2023 está a revelar-se um ano feliz para o cinema de animação português e um dos bons exemplos disso ainda pode ser testemunhado nas salas. "OS DEMÓNIOS DO MEU AVÔ", a primeira longa-metragem de Nuno Beato e também a primeira que se fez por cá em stop motion, merece um público dos 7 aos 77 (e mais além).
Depois da muito celebrada "Ice Merchants", a curta-metragem de João Gonzalez que ganhou lugar na corrida aos Óscares (com toda a justiça, diga-se), e de "Nayola", a aguardada longa de José Miguel Ribeiro ("A Suspeita"), o ano cinematográfico volta a acolher uma produção nacional de animação, vinda de um dos nomes que mais se tem distinguido no género - sobretudo como produtor através da Sardinha em Lata, mas também já com experiências na realização, caso da bem acolhida "Mi vida en tus manos" (2009).
"OS DEMÓNIOS DO MEU AVÔ", que chegou às salas nacionais depois de ter tido nomeações no Festival de Annecy (onde passou em antestreia mundial) ou nos Goya, é um filme que merece ser visto em vários ecrãs do mundo sem precisar de abdicar de uma clara identidade portuguesa. Tendo o interior nortenho como inspiração, esta história que viaja da cidade para o campo - a localidade fictícia de Vale de Sarronco - propõe um regresso às origens da protagonista, uma jovem adulta que interrompe o frenesim profissional quando tem de se confrontar com a morte do avô, a figura que mais a acompanhou durante a infância e a adolescência.
Mas esse é só o primeiro confronto de muitos num remoer de memórias pessoais, familiares e comunitárias, entre fantasmas (ou antes demónios) do passado e a estranha animosidade dos habitantes da aldeia que recebem esta neta pródiga - alguns com duas pedras na mão, de forma quase literal.

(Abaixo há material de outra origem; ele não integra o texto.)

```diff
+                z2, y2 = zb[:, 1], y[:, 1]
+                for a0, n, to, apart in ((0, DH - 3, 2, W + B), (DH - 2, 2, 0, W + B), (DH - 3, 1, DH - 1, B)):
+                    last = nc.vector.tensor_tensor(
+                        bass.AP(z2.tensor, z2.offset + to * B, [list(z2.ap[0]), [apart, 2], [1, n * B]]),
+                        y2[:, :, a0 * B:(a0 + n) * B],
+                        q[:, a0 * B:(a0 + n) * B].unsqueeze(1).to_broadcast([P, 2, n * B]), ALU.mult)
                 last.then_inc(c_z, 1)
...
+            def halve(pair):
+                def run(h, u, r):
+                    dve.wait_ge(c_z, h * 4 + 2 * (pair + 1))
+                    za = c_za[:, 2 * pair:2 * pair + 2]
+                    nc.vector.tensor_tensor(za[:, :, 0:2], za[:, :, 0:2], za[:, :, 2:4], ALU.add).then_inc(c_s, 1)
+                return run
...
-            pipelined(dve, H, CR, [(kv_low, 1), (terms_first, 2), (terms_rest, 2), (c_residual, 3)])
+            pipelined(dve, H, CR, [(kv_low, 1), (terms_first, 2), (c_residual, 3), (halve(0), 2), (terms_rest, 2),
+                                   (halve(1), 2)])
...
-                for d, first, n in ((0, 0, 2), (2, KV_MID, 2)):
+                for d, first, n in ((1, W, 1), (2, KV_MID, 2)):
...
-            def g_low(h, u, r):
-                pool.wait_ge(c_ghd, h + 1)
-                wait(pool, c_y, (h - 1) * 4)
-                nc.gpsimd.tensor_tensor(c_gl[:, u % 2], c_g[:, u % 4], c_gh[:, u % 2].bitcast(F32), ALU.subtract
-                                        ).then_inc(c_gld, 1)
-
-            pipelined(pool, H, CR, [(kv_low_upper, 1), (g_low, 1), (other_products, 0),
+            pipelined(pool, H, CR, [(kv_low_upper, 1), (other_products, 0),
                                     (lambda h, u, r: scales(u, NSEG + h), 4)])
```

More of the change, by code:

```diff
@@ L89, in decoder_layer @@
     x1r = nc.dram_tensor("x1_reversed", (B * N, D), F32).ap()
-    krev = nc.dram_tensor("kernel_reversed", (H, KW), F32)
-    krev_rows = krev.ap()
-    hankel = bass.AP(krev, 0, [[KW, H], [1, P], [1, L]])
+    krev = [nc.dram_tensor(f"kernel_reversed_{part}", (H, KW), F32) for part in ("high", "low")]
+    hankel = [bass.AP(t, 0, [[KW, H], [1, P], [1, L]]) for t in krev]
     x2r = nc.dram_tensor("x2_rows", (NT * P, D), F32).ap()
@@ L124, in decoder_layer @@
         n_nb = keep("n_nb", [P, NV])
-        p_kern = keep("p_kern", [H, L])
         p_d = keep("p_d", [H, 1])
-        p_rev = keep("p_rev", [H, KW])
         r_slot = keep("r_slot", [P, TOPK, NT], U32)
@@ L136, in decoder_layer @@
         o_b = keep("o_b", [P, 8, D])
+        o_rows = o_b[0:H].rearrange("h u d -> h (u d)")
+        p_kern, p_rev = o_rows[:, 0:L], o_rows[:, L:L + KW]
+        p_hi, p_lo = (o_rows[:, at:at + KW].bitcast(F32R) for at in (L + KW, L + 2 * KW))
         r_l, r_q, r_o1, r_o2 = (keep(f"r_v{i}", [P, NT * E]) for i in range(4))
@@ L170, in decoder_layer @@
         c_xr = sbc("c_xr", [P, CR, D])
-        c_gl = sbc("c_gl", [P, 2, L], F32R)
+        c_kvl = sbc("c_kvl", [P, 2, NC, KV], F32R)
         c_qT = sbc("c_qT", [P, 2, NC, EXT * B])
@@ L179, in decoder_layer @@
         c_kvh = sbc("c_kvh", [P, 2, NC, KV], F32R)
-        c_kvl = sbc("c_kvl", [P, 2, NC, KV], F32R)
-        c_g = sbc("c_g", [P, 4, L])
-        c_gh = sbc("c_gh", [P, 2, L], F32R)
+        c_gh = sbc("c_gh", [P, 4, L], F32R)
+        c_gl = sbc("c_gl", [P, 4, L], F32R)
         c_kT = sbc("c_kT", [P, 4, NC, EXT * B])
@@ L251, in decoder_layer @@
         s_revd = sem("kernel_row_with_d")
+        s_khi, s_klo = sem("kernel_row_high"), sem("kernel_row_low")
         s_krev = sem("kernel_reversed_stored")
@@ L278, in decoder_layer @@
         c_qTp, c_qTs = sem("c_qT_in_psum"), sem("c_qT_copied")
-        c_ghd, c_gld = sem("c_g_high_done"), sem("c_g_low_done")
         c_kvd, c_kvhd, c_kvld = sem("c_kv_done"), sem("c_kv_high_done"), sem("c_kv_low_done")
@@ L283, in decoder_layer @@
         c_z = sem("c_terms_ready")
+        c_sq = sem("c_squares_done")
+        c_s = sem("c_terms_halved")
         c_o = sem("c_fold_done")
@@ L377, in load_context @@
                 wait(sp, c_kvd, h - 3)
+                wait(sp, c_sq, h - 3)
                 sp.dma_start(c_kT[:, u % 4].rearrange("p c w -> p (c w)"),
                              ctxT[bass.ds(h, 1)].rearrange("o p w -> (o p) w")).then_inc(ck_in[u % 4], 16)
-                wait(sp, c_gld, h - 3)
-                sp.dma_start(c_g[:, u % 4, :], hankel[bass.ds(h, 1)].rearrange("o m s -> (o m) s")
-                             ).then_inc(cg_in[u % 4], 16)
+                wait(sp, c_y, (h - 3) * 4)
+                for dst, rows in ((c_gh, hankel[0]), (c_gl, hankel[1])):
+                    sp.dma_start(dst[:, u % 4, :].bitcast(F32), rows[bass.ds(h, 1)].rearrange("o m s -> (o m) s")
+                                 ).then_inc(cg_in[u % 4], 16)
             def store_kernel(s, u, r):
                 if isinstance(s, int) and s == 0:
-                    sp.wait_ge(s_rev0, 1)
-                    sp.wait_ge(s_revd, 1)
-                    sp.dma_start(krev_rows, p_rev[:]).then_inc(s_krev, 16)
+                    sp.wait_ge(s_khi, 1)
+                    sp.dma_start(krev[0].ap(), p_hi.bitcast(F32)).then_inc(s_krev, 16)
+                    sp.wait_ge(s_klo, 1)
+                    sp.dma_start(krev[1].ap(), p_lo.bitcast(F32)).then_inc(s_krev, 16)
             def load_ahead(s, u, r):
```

De heranças inesperadas a ressentimentos antigos com eco palpável no presente, este mergulho interior (em mais de um sentido) encara o campo como cenário sem grande serenidade pastoral. O argumento de Cristina Pinheiro e Possidónio Cachapa evita estereótipos bucólicos e convoca tormentos com sugestões sobrenaturais e oníricas, do fantástico e até do terror, em boa parte graças à presença sinuosa de figuras de barro descendentes da obra de Rosa Ramalho.
Arrancando com animação digital 3D, apropriada à frieza e ritmo acelerado dos ambientes urbanos, "OS DEMÓNIOS DO MEU AVÔ" transita habilmente para a técnica stop motion (fotograma a fotograma) assim que a acção se instala em Vale de Sarronco - o episódio da chegada é, aliás, uma das cenas de antologia, a abrir a porta à capacidade de maravilhamento artesanal que o filme consegue ir mantendo.

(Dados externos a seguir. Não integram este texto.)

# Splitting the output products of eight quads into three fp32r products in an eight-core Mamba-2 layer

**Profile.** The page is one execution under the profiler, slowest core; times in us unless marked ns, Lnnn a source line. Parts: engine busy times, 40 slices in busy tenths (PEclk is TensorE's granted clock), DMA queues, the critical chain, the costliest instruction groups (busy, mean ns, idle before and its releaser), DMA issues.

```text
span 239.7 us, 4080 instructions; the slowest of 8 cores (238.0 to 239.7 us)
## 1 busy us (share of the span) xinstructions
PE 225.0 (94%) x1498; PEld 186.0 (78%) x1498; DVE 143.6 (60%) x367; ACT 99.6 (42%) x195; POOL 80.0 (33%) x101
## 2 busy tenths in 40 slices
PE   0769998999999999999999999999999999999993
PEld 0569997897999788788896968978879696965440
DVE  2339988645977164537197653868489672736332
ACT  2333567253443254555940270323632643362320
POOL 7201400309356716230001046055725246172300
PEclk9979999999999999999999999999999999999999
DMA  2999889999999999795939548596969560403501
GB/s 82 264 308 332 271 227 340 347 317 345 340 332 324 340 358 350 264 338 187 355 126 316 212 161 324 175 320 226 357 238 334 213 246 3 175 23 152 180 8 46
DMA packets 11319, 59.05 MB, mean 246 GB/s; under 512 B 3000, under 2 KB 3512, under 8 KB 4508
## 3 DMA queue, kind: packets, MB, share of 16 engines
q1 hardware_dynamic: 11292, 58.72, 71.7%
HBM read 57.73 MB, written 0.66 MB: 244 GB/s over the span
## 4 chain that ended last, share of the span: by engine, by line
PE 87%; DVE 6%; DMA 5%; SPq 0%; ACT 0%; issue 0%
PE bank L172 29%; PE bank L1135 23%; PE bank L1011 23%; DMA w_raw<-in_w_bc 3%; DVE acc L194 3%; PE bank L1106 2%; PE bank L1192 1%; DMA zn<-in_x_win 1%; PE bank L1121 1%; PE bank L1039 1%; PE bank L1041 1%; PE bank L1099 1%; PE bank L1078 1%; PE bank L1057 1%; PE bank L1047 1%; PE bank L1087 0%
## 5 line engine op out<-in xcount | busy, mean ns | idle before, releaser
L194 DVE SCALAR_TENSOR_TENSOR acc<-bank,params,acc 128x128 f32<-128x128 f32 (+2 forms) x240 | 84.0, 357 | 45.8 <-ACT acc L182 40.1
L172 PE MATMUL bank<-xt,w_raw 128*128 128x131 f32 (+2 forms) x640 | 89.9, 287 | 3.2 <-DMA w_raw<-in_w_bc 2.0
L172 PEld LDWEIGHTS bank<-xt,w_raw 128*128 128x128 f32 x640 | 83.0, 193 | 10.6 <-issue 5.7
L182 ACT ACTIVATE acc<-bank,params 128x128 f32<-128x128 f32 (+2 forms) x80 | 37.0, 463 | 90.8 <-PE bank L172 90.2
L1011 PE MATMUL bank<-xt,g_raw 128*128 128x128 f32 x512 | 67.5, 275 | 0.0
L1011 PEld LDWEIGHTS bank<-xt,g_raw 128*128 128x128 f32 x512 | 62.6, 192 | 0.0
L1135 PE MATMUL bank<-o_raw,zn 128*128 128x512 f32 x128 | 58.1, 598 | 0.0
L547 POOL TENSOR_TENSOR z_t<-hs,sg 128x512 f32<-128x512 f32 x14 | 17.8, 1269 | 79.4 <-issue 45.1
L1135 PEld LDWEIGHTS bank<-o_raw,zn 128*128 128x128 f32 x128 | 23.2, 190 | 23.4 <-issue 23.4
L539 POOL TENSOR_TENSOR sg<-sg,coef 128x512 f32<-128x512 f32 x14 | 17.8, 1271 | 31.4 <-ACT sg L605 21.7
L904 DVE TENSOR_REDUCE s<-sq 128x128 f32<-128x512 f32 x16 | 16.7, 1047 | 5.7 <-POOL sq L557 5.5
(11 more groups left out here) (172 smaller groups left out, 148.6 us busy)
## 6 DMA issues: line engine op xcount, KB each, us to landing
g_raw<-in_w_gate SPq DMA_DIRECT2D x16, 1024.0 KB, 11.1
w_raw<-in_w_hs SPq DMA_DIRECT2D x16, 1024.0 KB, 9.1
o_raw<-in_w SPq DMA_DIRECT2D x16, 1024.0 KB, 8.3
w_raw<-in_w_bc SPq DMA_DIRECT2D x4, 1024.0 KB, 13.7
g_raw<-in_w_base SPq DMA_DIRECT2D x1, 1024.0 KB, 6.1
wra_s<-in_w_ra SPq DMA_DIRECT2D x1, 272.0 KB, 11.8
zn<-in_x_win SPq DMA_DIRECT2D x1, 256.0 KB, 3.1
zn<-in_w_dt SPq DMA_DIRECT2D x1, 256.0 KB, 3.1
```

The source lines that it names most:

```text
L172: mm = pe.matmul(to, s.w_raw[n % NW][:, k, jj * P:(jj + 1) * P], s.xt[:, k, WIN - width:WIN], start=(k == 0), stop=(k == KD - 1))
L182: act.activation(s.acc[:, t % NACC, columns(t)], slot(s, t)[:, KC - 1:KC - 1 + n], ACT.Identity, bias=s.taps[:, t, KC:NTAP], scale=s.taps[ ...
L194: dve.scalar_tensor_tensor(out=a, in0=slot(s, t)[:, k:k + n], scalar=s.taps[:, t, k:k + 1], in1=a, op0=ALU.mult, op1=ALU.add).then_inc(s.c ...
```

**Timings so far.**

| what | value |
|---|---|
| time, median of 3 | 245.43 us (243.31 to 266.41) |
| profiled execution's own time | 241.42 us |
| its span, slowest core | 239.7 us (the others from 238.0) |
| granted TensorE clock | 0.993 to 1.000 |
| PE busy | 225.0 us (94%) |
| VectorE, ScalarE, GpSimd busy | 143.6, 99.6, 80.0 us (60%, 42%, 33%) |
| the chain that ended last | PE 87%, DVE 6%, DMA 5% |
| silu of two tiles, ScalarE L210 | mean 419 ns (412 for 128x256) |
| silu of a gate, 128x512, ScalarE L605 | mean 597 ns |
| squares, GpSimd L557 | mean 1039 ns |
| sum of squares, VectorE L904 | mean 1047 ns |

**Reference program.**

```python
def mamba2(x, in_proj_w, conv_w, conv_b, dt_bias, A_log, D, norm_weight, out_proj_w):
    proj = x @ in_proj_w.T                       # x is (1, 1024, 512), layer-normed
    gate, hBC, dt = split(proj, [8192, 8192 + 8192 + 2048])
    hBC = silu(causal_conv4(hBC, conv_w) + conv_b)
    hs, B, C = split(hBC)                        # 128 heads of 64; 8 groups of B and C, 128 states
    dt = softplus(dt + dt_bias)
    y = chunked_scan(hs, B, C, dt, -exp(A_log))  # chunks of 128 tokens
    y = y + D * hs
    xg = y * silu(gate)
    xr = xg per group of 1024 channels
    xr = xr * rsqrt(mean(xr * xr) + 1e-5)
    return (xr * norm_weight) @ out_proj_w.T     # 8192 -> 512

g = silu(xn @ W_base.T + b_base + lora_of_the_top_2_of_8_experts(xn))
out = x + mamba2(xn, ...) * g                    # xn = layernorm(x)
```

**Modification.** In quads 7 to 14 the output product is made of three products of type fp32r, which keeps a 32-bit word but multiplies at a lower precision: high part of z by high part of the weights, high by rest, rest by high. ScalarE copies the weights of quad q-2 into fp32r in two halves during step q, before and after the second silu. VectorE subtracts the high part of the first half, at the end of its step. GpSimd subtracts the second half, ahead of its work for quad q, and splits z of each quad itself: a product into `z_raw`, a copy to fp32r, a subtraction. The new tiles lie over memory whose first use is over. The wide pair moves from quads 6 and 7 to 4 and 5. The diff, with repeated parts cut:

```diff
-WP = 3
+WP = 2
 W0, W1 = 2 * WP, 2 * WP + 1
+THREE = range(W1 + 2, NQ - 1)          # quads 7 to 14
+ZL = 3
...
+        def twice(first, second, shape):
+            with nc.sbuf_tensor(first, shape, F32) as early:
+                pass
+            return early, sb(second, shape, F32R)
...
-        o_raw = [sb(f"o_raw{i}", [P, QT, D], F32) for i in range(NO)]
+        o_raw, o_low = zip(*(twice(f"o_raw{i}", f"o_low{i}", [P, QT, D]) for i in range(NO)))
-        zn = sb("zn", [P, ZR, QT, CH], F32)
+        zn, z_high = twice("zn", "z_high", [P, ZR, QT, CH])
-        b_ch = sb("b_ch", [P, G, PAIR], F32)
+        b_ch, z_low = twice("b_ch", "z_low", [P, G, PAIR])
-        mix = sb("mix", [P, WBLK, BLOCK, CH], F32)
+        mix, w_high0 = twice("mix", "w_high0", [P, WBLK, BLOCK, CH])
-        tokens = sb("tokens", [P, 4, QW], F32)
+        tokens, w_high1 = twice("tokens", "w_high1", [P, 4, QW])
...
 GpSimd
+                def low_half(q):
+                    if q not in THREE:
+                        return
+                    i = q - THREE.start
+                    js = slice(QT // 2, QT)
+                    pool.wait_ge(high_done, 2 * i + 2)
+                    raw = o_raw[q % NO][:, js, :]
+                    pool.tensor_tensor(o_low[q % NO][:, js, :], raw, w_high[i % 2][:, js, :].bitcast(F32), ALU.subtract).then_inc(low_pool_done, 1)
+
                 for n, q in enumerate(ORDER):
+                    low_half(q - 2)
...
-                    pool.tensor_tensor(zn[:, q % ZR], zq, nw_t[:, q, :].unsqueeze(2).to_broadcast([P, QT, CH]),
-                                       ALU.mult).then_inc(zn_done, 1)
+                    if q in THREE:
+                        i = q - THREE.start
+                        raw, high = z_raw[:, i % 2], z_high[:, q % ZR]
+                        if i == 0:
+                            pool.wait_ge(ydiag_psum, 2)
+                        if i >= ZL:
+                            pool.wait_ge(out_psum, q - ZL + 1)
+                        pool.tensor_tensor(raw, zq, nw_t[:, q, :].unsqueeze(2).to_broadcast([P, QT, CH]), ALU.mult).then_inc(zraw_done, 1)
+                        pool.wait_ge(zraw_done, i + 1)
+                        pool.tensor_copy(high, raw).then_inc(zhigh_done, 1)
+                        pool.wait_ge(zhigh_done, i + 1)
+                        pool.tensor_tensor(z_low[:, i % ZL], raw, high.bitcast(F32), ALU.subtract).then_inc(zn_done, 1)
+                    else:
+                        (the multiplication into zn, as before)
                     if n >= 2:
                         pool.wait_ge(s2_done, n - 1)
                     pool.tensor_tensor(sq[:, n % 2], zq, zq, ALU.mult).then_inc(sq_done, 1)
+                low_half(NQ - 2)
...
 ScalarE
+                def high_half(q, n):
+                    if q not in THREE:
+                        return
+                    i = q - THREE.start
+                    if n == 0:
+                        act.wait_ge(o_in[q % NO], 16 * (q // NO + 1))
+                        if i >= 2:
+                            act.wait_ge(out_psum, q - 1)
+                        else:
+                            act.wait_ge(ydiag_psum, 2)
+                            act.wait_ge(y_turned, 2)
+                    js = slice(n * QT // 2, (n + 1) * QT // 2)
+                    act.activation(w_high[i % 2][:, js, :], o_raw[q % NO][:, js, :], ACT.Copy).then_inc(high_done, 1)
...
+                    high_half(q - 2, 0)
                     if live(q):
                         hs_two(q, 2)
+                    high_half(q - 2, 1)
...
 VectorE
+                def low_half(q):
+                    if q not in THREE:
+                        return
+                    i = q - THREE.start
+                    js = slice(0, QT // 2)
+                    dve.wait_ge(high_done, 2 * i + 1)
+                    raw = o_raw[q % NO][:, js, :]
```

Da fotografia de tons alaranjados e sépia de Celia Benavent a uma banda sonora de alma anciã com a contribuição dos Gaiteiros de Lisboa, todos os pormenores contam para a singularidade de um olhar sobre o reencontro e a redescoberta desenhado com esplendor visual e sensibilidade emocional - as vozes de Victoria Guerra, António Durães ou Ana Sofia Martins também ajudam.
Nesta valorização da tradição, "OS DEMÓNIOS DO MEU AVÔ" talvez force a nota quando tenta promover a "desintoxicação" virtual (sobretudo através da personagem um colega de trabalho da protagonista) e o desfecho não escapa a algumas conveniências de argumento. Mas esses são detalhes mais do que compreensíveis numa primeira longa-metragem que, no essencial, dá provas de uma segurança impressionante. Um marco criativo a celebrar, inaugurando com rasgo e personalidade um capítulo de viragem no cinema que se faz dentro de portas.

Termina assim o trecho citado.